The big models are designed to run unquantized on a single 80 GB Nvidia H100 GPU, and can be quantized down for consumer GPUs. The E2B and E4B models target smartphones and small boards like Raspberry Pi and Jetson Nano, with aggressive optimizations for memory and latency.

Crucially, Google is abandoning its custom Gemma license and releasing Gemma 4 under Apache 2.0, a permissive, widely trusted open-source license. Gemma 4 is available via Google’s AI Studio and AI Edge tools, on Google Cloud, and as downloadable weights on platforms such as Hugging Face, Kaggle and Ollama.

3. Why this matters

The biggest story here is not that Google has a fast 26B MoE or a competent 31B coder. It is that Google has stopped trying to reinvent AI licensing and has moved to Apache 2.0, effectively telling enterprises: you can bet the business on this.

The previous Gemma license was a classic example of a lawyer-driven document that scared off exactly the people Google claimed it wanted: serious developers. The vague prohibited‑use sections, the obligation to police downstream uses, and the potential contamination of other models trained on Gemma‑generated data were all red flags. In practice, that pushed many teams toward Meta’s Llama family or smaller players like Mistral that come with cleaner terms.

Apache 2.0 changes that power dynamic. It allows commercial use, internal deployment, and product integration without fear that Google will retroactively reinterpret the rules. That makes Gemma 4 viable for:

  • Enterprises that want local AI for compliance or latency but cannot risk a bespoke license.
  • Hardware vendors that need to flash models onto devices at the factory.
  • Startups that want to fine‑tune and resell vertical models without negotiating contracts.

There are losers too. Closed‑API vendors will feel more pressure on mid‑tier use cases – code assistants, internal copilots, knowledge search – where a 31B local model is “good enough” and much cheaper to operate at scale. Smaller open‑weight providers with more restrictive or unclear licenses may also find it harder to differentiate when Google is offering Gemma 4 under Apache.

4. The bigger picture

Gemma 4 lands in the middle of several converging trends.

First, the open‑weight renaissance. Meta’s Llama, Mistral’s models and various Chinese efforts have shown that openly available weights can set the pace in research and productization, not just hobby tinkering. Until now, Google looked half‑committed: powerful Gemini in the cloud, and Gemma hamstrung by licensing. Apache 2.0 signals that Google wants a real seat at the open table.

Second, the “small but smart” shift. We are no longer in an era where only 400B‑parameter behemoths matter. Gemma 4’s 26B MoE that only activates 3.8B parameters at inference is emblematic of the new focus: efficiency and latency for real‑time applications.

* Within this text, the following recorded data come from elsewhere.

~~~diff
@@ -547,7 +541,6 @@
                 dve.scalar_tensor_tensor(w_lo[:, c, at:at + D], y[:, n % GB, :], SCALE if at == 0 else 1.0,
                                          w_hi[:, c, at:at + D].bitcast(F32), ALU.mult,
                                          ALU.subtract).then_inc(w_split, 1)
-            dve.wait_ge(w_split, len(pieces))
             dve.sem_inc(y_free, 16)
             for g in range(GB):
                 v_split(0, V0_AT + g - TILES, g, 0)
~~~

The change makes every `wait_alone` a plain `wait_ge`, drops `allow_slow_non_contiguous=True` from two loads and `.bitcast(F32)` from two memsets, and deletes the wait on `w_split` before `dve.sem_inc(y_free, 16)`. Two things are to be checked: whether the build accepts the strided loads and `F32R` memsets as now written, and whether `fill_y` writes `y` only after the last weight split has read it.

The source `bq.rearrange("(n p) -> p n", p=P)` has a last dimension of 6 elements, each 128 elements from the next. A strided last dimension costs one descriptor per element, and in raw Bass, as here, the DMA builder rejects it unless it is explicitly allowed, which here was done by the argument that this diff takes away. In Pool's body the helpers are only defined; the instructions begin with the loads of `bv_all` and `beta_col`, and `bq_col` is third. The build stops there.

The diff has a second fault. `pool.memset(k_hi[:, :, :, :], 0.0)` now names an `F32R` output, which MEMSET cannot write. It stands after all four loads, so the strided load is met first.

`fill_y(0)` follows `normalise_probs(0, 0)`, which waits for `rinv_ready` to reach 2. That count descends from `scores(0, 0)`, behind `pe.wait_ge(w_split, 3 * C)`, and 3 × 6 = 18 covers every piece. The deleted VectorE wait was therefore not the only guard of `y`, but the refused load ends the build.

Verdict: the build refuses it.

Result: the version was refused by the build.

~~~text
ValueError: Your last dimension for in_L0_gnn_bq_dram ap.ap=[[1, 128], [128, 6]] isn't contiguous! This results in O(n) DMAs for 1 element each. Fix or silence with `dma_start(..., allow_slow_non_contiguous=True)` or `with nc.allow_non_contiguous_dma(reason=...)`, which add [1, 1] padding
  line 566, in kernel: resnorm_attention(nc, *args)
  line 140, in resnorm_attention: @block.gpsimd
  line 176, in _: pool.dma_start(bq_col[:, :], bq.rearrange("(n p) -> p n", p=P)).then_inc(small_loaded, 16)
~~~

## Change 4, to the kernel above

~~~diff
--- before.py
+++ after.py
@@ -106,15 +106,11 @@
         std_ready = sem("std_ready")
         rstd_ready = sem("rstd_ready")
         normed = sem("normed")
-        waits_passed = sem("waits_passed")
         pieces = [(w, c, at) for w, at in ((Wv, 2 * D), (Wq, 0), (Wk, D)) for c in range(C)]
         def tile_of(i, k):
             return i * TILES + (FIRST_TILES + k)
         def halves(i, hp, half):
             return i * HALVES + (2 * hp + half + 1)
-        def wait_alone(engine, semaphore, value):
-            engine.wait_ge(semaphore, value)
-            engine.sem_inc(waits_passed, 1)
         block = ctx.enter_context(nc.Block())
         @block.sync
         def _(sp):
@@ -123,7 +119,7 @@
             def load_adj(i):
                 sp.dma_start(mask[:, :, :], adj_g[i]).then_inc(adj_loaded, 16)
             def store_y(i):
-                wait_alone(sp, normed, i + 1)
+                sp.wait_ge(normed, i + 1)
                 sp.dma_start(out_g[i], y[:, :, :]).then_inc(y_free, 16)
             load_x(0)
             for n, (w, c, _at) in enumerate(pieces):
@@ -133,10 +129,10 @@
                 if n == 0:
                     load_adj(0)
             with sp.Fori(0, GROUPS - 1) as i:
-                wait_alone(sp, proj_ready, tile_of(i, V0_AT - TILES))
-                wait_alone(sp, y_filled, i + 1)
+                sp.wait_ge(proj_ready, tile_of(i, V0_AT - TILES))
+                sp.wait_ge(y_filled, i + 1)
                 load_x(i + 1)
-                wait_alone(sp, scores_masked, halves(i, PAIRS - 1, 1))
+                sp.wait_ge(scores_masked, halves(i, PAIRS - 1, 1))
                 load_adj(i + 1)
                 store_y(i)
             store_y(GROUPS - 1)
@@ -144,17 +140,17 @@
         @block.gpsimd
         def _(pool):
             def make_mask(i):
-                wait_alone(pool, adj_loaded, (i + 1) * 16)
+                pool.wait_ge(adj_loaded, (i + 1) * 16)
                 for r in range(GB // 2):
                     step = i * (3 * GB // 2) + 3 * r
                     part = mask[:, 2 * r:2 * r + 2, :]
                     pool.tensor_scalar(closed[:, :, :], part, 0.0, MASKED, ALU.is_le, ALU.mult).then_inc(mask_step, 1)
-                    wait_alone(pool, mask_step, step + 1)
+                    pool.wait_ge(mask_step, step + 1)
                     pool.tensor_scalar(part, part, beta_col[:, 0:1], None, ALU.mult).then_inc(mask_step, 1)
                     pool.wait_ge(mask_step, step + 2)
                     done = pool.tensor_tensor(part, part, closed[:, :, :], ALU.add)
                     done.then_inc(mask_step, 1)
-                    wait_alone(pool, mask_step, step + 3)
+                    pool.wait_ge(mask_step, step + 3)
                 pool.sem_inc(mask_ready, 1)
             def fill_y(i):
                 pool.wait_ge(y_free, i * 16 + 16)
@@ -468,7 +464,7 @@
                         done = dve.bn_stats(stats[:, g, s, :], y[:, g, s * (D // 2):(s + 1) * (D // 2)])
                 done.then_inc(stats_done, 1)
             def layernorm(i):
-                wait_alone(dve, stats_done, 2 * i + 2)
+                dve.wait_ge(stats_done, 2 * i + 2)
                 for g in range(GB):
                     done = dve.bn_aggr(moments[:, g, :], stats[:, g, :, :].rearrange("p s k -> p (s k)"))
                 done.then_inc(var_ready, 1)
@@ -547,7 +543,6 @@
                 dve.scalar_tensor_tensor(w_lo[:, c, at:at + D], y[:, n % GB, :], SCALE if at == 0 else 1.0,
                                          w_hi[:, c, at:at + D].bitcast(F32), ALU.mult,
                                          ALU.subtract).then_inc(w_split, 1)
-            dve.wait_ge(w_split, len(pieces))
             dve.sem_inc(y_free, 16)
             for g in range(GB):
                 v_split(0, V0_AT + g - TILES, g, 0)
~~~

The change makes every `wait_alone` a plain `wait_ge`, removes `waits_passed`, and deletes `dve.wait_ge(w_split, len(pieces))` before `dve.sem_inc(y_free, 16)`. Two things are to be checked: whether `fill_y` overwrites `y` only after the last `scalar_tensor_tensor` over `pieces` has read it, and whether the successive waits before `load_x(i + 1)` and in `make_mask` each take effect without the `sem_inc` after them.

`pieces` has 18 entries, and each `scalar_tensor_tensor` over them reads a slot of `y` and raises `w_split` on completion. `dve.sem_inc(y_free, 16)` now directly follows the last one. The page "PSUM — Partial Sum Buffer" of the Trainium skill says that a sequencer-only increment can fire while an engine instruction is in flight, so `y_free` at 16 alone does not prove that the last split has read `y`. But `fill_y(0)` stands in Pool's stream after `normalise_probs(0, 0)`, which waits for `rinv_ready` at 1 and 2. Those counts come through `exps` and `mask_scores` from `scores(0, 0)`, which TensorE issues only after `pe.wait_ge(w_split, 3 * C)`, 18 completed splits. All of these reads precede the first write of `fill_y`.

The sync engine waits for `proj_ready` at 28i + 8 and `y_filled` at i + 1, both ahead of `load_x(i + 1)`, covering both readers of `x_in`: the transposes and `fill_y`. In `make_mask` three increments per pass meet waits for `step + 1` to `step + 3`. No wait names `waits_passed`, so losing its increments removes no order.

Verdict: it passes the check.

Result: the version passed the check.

Paired with 128k–256k context windows, these models are good enough for many agentic workflows, especially when running alongside domain‑specific tools and databases.

Third, the rise of edge and hybrid AI. The E2B and E4B variants are clearly designed to power the next generation of Gemini Nano on Android, Pixel devices and possibly ChromeOS. Local inference for call screening, note summarization, OCR and multimodal understanding is becoming a default expectation. Apple, Qualcomm, Microsoft and now Google are all racing to prove that “AI on your device” is more than a marketing line.

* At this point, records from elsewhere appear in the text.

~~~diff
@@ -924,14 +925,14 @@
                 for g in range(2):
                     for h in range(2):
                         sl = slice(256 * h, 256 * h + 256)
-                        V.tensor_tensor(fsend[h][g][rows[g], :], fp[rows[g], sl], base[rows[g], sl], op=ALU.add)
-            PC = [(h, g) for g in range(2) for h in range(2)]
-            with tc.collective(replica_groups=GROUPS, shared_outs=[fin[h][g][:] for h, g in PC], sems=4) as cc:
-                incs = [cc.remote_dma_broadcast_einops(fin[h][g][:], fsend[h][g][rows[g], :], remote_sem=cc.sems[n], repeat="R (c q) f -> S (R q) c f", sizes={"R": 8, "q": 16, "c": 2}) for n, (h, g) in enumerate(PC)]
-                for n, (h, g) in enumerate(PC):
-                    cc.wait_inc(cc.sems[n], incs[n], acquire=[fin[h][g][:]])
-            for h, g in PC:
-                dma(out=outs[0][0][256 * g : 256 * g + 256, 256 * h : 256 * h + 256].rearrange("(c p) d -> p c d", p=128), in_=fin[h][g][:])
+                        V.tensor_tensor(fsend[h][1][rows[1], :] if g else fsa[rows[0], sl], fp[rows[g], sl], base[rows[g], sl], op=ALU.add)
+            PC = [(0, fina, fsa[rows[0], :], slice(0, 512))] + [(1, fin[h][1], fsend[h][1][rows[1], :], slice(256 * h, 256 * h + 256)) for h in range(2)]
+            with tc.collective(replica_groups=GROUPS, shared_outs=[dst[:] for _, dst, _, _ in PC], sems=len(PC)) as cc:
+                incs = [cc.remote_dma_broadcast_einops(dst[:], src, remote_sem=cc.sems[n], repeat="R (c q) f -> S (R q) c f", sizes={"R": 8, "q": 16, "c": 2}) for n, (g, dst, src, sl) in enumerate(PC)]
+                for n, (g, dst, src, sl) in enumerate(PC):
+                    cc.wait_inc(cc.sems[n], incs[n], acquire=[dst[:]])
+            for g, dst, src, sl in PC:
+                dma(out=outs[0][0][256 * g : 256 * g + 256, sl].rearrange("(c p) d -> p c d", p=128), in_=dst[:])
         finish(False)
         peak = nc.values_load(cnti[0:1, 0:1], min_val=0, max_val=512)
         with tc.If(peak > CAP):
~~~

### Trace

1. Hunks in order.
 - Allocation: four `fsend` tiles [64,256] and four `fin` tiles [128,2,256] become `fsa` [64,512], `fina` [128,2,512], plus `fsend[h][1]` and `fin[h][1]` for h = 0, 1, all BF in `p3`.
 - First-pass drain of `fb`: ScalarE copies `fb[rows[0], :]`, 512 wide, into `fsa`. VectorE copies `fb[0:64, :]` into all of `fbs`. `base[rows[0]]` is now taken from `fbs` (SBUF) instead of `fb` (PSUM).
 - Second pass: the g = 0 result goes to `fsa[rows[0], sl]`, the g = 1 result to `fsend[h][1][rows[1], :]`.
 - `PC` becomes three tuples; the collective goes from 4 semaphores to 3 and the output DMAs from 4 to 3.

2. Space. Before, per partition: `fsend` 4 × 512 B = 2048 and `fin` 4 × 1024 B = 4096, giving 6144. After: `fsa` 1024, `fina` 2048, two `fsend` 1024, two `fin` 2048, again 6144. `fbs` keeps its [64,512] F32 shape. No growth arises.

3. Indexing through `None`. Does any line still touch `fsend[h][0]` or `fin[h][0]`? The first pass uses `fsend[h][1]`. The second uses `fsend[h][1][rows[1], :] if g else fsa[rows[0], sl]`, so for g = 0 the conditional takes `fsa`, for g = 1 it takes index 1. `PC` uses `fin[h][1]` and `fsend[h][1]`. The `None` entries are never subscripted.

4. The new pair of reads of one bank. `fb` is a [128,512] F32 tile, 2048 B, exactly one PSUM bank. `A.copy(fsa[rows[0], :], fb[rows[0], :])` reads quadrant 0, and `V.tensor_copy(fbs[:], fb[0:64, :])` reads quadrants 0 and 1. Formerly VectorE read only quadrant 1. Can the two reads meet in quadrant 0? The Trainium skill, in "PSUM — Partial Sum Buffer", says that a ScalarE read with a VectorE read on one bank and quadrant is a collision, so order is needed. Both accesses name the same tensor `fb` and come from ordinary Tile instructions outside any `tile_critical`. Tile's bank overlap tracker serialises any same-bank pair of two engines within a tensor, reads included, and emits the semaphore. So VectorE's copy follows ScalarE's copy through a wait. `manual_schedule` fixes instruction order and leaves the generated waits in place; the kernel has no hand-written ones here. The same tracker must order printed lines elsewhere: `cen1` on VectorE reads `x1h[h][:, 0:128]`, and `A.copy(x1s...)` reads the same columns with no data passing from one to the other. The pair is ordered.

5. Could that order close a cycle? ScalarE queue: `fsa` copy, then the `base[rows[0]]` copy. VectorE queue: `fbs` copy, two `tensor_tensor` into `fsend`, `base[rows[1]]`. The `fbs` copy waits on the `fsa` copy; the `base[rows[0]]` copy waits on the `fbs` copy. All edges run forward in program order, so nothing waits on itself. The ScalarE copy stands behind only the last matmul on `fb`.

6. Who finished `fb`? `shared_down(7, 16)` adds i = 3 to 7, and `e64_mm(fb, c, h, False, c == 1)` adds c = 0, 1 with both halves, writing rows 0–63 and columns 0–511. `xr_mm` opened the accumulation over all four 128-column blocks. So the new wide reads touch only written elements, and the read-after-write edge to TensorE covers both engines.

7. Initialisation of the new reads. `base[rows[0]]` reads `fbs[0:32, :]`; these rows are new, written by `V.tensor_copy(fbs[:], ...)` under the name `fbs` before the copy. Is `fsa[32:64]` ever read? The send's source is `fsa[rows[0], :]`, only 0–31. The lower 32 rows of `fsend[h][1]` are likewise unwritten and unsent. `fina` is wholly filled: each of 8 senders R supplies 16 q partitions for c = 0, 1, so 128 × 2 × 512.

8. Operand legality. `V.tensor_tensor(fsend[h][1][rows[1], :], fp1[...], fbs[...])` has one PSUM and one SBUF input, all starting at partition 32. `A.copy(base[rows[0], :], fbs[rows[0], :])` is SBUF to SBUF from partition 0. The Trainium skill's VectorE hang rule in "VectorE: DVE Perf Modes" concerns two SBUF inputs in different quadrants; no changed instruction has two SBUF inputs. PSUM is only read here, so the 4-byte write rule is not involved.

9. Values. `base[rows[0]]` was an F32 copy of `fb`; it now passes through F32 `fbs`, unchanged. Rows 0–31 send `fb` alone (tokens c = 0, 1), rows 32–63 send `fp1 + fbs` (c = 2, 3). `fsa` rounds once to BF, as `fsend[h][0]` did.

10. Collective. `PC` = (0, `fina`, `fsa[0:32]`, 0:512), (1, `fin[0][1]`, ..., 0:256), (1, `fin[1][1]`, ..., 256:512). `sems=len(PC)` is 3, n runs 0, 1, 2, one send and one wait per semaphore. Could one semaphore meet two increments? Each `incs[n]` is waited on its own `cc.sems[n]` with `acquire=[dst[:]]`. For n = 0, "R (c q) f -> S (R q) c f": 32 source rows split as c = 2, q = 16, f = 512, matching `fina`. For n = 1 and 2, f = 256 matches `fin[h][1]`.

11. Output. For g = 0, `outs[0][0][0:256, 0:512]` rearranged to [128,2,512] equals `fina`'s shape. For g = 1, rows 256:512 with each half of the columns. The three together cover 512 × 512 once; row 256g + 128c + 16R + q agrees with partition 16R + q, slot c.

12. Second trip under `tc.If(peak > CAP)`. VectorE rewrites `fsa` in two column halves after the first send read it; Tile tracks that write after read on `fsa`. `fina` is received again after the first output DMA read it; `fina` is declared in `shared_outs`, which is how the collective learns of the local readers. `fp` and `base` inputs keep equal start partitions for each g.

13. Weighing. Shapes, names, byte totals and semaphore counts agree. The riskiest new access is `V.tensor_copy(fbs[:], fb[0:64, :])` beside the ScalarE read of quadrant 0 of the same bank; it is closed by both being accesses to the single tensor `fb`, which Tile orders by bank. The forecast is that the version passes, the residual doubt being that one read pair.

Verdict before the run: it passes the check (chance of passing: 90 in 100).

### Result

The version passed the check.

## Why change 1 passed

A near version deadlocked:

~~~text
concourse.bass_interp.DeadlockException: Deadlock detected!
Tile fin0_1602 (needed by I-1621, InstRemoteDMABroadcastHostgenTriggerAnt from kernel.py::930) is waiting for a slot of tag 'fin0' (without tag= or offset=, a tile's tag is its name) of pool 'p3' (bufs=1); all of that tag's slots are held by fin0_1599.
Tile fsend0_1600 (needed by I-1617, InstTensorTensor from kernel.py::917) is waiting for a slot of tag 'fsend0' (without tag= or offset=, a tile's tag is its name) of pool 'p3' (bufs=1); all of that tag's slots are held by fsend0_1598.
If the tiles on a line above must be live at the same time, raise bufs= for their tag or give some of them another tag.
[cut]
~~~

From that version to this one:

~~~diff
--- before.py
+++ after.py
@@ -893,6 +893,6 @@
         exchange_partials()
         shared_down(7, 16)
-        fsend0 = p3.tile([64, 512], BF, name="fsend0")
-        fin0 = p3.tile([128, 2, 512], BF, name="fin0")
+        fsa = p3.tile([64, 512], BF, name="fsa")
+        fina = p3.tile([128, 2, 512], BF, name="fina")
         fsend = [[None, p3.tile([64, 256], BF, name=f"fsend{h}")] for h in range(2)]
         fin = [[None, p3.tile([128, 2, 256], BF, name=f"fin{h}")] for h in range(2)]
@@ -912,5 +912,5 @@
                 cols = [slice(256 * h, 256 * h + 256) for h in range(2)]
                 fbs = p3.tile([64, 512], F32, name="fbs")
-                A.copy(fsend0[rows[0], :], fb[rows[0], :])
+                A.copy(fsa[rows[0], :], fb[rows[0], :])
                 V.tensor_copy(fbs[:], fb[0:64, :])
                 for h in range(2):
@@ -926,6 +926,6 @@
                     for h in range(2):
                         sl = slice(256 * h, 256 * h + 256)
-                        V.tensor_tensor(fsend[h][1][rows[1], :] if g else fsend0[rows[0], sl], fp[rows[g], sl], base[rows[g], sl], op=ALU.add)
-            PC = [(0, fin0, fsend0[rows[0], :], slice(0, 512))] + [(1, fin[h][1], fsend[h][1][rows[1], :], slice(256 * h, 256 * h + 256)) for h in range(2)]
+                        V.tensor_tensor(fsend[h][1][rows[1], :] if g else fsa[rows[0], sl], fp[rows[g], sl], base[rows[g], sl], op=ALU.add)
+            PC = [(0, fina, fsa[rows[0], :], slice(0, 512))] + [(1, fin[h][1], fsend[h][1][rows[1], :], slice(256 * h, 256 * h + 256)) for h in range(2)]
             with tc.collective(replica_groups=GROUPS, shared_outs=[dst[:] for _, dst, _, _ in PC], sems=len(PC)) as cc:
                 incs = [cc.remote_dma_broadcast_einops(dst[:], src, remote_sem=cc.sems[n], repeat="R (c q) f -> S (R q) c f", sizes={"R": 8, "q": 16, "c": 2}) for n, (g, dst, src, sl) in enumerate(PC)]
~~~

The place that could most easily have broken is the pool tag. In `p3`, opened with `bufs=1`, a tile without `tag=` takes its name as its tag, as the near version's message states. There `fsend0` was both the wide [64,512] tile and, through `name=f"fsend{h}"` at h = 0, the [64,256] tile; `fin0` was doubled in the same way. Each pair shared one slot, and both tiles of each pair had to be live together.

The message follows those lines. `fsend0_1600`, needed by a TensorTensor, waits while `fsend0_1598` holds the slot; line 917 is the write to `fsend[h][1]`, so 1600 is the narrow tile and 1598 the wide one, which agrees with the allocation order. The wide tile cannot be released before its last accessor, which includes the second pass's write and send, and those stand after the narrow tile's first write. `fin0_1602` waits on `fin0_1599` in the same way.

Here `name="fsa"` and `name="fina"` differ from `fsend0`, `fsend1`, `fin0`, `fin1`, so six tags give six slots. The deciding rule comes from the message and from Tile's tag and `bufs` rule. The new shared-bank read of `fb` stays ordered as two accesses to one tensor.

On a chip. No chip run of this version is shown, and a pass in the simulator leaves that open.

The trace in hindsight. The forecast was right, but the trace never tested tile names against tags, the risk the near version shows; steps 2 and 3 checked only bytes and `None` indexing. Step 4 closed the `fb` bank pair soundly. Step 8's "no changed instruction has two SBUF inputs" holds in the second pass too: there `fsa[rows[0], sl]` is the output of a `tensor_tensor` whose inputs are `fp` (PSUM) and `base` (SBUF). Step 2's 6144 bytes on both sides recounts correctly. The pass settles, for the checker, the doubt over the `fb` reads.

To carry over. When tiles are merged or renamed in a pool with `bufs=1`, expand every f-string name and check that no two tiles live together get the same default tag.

Historically, Google has struggled to translate strong research into platform control (think of TensorFlow vs. PyTorch). By publishing Gemma 4 weights under Apache and seeding them across Hugging Face and Ollama, Google is trying to avoid repeating that mistake. If developers build around Gemma in their own infrastructures, Google still wins indirectly: it strengthens the Android and Pixel story and keeps Gemini at the top of the stack for workloads that truly need the cloud.

5. The European / regional angle

For European organisations, Gemma 4 under Apache 2.0 solves two chronic headaches at once: licensing risk and data sovereignty.

The EU AI Act and long‑standing GDPR obligations are pushing companies to keep sensitive data within EU borders and under tighter control. Running Gemma 4 locally – whether in a private data centre, on a sovereign EU cloud, or directly on end‑user devices – gives CISOs and compliance teams a far cleaner story than piping everything to a US‑hosted black‑box model.

Apache 2.0 also simplifies procurement. European banks, insurers, hospitals and public‑sector bodies are rightly wary of custom “ethical use” clauses that might change mid‑project. A widely understood license reduces legal overhead and levels the playing field with models like Llama, Mistral or Aleph Alpha’s offerings.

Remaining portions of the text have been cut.